Outage list updated

June 30, 2005 by · Comment
Filed under: Work 

As Alex points out, the clusters are finally coming. I’ve updated the outage schedule to reflect the first round of services being moved over. Everything in this round should be transparent, it’ll just be DNS changes, so you probably won’t even notice it happening.

ftp-staging will be down for an hour on Friday

June 24, 2005 by · Comment
Filed under: Work 

We will be moving the ftp-staging server physically from one colo to the other (since it’s the only machine we have with enough disk space) at or shortly after 10:00am on Friday. If all goes well, it’ll be up and running again at the new location within 15 minutes, but we’re allowing a window of about an hour in case of any unforeseen circumstances. This could potentially disrupt automated nightly build uploads from tinderboxes.

You can continue to watch http://nagios.mozilla.org/outages/ for up-to-the-minute information about the moves.

Multiple outages planned June 20-24

June 12, 2005 by · Comment
Filed under: Work 

The Mozilla Foundation has had much of its server infrastructure hosted by Meer.net since we left AOL. Meer.net has set up a new colocation facility a few miles away from the one we were originally using, which is a much nicer facility with better access control and server racks that are much easier to work with. We’ve been in a “transition” phase for a few months, with some servers hosted in each facility, moving a few things here and there to the new facility as time and opportunity allows. We’re now down to the final servers to be moved, which have been getting put off because they’re all the end-user-facing servers running the various websites and developer services, and taking those down to move them means impacting end-user services.
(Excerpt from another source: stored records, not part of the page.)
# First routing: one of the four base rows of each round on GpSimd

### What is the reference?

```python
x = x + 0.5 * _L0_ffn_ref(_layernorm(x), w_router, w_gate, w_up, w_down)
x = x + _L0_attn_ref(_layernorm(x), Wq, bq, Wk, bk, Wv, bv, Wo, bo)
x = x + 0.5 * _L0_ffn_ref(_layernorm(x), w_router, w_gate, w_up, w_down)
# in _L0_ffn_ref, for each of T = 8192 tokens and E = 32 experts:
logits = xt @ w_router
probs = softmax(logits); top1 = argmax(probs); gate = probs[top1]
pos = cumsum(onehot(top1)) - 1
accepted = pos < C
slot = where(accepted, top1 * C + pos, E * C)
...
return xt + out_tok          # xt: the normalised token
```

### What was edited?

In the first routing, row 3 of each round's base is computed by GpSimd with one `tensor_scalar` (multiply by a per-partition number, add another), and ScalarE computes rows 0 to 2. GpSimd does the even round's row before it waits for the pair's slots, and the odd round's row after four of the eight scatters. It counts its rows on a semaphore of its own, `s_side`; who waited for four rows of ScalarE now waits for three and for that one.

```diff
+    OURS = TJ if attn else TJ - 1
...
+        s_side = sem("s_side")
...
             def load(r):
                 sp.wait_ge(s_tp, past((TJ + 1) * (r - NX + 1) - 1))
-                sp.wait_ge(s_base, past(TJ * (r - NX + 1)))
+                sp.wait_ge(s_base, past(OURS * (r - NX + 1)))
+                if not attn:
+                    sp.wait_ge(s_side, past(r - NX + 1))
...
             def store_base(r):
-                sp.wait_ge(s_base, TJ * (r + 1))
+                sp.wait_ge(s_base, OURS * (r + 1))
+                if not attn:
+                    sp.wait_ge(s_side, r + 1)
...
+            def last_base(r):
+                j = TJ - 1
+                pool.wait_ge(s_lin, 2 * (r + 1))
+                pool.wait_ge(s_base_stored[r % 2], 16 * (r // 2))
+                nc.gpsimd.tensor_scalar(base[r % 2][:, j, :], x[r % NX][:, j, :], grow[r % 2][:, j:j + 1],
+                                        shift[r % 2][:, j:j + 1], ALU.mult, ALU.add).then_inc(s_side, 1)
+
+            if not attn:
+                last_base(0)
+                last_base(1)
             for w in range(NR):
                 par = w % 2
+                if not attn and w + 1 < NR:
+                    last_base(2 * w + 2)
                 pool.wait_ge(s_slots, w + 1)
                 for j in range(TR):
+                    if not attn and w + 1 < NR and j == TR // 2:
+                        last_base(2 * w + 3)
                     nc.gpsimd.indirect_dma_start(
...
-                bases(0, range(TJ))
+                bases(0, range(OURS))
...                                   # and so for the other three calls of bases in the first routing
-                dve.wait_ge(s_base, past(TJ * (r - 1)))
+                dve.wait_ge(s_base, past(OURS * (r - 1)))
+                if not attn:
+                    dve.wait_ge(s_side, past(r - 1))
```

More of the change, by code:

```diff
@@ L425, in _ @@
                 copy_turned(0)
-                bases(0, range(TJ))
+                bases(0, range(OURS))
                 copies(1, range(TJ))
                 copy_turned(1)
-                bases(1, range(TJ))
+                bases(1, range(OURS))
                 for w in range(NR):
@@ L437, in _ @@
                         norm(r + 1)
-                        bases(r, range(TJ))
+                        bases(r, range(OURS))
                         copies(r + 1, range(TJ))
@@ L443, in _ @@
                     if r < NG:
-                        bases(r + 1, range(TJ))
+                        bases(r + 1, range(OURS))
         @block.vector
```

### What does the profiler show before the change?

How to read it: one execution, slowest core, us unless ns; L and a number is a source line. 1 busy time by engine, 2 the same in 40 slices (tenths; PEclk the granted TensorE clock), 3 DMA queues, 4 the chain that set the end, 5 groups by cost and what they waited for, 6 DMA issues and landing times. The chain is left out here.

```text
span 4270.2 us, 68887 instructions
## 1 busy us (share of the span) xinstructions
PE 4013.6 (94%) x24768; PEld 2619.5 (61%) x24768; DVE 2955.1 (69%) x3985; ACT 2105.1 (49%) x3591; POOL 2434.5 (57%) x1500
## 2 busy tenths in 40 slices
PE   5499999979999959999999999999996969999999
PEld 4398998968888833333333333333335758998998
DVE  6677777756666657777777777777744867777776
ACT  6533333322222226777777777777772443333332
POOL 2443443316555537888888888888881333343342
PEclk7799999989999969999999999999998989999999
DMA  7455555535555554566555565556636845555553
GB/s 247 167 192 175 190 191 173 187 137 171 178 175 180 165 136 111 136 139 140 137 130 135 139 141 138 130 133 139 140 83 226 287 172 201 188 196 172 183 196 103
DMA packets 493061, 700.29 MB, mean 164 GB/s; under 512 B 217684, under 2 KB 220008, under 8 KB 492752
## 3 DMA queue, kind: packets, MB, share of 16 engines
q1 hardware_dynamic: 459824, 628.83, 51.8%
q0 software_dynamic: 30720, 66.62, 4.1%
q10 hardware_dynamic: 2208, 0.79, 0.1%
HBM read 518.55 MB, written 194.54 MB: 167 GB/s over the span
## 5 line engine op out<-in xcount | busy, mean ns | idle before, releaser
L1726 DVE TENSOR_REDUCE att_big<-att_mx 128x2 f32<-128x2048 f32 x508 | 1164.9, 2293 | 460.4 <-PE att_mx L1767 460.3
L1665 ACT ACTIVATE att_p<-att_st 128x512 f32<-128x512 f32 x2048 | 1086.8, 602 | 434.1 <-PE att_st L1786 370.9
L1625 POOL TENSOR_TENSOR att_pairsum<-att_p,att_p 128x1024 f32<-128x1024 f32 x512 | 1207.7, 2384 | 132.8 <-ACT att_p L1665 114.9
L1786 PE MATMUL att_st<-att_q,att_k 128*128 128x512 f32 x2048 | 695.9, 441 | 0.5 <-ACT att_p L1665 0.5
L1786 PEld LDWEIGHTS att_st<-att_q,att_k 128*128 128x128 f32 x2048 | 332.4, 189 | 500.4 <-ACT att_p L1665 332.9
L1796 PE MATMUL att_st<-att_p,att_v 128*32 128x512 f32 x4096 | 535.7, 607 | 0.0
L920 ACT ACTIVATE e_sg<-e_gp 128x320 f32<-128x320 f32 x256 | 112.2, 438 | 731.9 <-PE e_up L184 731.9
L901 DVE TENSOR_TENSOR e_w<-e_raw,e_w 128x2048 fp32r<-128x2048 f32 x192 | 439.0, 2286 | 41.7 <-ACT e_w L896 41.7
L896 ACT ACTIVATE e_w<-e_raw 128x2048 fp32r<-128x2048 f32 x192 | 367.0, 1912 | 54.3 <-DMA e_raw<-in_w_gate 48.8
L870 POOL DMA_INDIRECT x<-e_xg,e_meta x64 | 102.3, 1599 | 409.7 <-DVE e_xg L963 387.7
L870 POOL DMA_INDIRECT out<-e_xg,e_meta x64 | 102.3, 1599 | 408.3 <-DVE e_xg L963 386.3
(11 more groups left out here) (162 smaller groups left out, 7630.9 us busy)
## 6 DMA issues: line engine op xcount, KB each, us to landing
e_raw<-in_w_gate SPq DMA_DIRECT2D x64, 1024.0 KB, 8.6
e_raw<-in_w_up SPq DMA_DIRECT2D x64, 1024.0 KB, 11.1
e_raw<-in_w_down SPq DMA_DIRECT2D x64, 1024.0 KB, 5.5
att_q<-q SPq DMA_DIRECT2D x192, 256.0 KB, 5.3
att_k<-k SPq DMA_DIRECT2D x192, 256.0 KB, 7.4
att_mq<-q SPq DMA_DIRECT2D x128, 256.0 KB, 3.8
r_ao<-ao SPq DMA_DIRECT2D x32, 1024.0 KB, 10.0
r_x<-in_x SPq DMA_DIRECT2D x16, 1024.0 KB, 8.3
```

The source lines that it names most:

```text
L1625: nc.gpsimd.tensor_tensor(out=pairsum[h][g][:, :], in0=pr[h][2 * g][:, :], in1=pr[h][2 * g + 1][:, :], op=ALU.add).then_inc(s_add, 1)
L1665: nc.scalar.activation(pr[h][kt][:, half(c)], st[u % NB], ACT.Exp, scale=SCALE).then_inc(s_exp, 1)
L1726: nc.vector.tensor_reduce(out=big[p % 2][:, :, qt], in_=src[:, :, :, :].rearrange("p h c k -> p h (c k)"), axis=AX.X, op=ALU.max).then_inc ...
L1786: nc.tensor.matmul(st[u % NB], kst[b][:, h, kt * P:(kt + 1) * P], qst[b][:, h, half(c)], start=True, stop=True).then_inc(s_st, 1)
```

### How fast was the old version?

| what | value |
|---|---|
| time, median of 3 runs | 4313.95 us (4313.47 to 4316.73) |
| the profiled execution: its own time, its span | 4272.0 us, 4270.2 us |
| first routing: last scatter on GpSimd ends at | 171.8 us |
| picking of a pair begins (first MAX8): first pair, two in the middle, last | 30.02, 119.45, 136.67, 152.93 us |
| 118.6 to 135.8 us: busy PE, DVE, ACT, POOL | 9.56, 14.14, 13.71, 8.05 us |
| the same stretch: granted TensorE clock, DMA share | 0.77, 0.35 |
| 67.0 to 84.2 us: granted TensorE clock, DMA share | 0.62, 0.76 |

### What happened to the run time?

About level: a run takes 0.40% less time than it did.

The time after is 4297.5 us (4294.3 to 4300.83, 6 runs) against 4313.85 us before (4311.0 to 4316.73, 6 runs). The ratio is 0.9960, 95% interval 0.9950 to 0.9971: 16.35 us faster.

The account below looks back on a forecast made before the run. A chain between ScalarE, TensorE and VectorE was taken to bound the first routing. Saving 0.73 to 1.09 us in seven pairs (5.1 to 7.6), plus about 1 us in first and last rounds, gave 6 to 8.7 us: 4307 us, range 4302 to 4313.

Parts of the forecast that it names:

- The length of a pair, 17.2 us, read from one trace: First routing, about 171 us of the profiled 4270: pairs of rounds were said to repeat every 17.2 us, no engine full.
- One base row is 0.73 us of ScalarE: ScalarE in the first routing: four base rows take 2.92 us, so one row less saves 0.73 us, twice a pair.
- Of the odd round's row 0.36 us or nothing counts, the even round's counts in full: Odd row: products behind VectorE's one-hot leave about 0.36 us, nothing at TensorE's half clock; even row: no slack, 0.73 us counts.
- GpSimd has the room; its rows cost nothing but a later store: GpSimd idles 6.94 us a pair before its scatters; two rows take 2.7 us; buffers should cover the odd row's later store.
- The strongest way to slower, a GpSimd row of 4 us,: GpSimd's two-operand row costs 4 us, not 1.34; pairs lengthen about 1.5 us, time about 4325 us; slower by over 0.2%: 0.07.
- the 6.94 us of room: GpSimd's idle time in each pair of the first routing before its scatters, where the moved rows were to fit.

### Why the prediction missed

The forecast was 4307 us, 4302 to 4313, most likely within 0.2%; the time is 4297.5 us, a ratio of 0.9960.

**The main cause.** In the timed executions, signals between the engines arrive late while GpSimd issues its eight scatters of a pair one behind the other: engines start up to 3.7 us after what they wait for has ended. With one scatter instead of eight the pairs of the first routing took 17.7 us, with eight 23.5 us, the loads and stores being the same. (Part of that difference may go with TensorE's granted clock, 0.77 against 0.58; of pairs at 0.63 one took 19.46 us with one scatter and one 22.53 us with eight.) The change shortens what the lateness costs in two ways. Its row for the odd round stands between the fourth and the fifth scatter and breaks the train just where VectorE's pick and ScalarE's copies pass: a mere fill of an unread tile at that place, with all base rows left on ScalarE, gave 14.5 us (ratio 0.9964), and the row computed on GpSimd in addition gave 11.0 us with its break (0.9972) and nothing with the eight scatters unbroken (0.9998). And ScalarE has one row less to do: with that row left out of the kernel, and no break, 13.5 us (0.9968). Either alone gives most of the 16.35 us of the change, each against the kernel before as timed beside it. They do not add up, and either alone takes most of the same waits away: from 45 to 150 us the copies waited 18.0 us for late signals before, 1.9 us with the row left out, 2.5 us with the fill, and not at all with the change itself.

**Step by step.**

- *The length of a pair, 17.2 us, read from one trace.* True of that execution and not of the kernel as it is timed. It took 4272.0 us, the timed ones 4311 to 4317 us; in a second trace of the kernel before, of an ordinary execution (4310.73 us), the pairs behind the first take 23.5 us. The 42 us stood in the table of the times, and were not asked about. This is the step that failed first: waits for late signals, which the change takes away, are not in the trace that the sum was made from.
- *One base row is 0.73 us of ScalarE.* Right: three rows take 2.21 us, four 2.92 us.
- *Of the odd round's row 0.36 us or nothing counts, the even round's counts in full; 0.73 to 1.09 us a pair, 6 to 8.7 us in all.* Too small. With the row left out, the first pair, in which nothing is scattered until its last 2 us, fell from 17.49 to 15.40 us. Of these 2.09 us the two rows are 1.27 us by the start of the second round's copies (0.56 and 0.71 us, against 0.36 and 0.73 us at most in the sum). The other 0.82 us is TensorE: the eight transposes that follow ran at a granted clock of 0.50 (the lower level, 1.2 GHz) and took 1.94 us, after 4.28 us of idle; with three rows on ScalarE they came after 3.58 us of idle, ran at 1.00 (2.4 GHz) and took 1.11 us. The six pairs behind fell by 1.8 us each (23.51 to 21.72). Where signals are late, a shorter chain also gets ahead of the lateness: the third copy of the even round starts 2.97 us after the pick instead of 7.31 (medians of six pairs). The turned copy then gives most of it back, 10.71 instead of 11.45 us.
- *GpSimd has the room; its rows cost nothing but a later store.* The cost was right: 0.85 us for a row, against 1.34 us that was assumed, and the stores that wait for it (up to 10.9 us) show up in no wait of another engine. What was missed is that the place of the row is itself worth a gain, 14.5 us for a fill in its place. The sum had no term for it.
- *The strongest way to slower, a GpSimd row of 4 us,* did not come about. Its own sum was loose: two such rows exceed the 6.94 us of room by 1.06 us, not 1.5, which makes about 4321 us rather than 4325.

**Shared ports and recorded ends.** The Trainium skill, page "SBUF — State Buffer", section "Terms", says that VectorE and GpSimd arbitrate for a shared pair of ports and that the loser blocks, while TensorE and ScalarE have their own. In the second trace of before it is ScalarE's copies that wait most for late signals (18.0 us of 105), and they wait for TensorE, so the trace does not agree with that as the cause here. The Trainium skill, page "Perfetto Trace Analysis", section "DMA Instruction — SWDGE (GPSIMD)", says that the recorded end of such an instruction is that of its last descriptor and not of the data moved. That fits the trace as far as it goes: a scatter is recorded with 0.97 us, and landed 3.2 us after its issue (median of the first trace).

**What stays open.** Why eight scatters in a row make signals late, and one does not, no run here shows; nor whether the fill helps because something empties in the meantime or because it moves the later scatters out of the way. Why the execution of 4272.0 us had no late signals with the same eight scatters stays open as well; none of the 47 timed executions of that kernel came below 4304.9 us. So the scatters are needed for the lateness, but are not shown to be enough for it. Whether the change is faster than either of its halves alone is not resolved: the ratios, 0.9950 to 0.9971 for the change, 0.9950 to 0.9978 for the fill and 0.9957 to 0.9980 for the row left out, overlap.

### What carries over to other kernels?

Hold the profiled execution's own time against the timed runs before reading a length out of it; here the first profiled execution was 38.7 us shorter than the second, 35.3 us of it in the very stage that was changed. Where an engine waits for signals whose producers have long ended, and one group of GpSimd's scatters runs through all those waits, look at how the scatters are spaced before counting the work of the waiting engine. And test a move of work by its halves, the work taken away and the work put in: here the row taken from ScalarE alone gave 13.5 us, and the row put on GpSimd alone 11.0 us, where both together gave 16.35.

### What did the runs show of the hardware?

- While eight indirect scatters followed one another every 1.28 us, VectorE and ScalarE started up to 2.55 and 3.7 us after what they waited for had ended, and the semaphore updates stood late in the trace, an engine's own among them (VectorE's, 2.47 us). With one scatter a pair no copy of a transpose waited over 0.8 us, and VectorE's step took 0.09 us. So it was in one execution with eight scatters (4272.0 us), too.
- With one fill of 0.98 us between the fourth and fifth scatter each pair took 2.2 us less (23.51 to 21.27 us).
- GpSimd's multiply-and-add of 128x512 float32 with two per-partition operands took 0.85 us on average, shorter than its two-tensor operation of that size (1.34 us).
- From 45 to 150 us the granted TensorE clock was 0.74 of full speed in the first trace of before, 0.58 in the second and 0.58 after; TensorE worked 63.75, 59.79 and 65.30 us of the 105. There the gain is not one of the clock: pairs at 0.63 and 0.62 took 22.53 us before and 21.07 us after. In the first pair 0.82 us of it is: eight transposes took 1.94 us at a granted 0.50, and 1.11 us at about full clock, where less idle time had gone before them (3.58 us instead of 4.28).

But even those have to be moved sometime, and we’ll be attempting to move them during the week of June 20 to 24. During that week, there will be sporadic outages of various services, anywhere from a few minutes to a few hours each, as various services or servers get moved.

The following public-facing services will be affected:

Bonsai,
Bugzilla,
Despot,
Hendrix,
LXR,
Tinderbox
CVS,
CVS-mirror,
CVS-www,
IRC
mozilla.org email and mailing lists, mozillafoundation.org email
www.mozilla.org (2 of the 3 servers)
www.bugzilla.org
developer.mozilla.org (“Devmo”) (not developer-test)
wiki.mozilla.org,
reporter.mozilla.org,
planet.mozilla.org
ftp-staging
primary DNS service for almost every domain we own
Talkback services

We have lots of new servers. The plan is to rack a bunch of the new servers in the new facility and start moving services over by staging them on the new machines, then switching DNS at the point the new machines are ready to take over. This can be done with minimal downtime on almost all of the above services except for Talkback, which will probably need to be shut down and moved in the original servers, because as far as I know, it’s a pain in the butt to set up, and nobody wants to do it all over again :)

Individual outages will be announced on nagios (I’ll put a link in the middle of the main page) somewhere between a couple hours and a day in advance of each outage.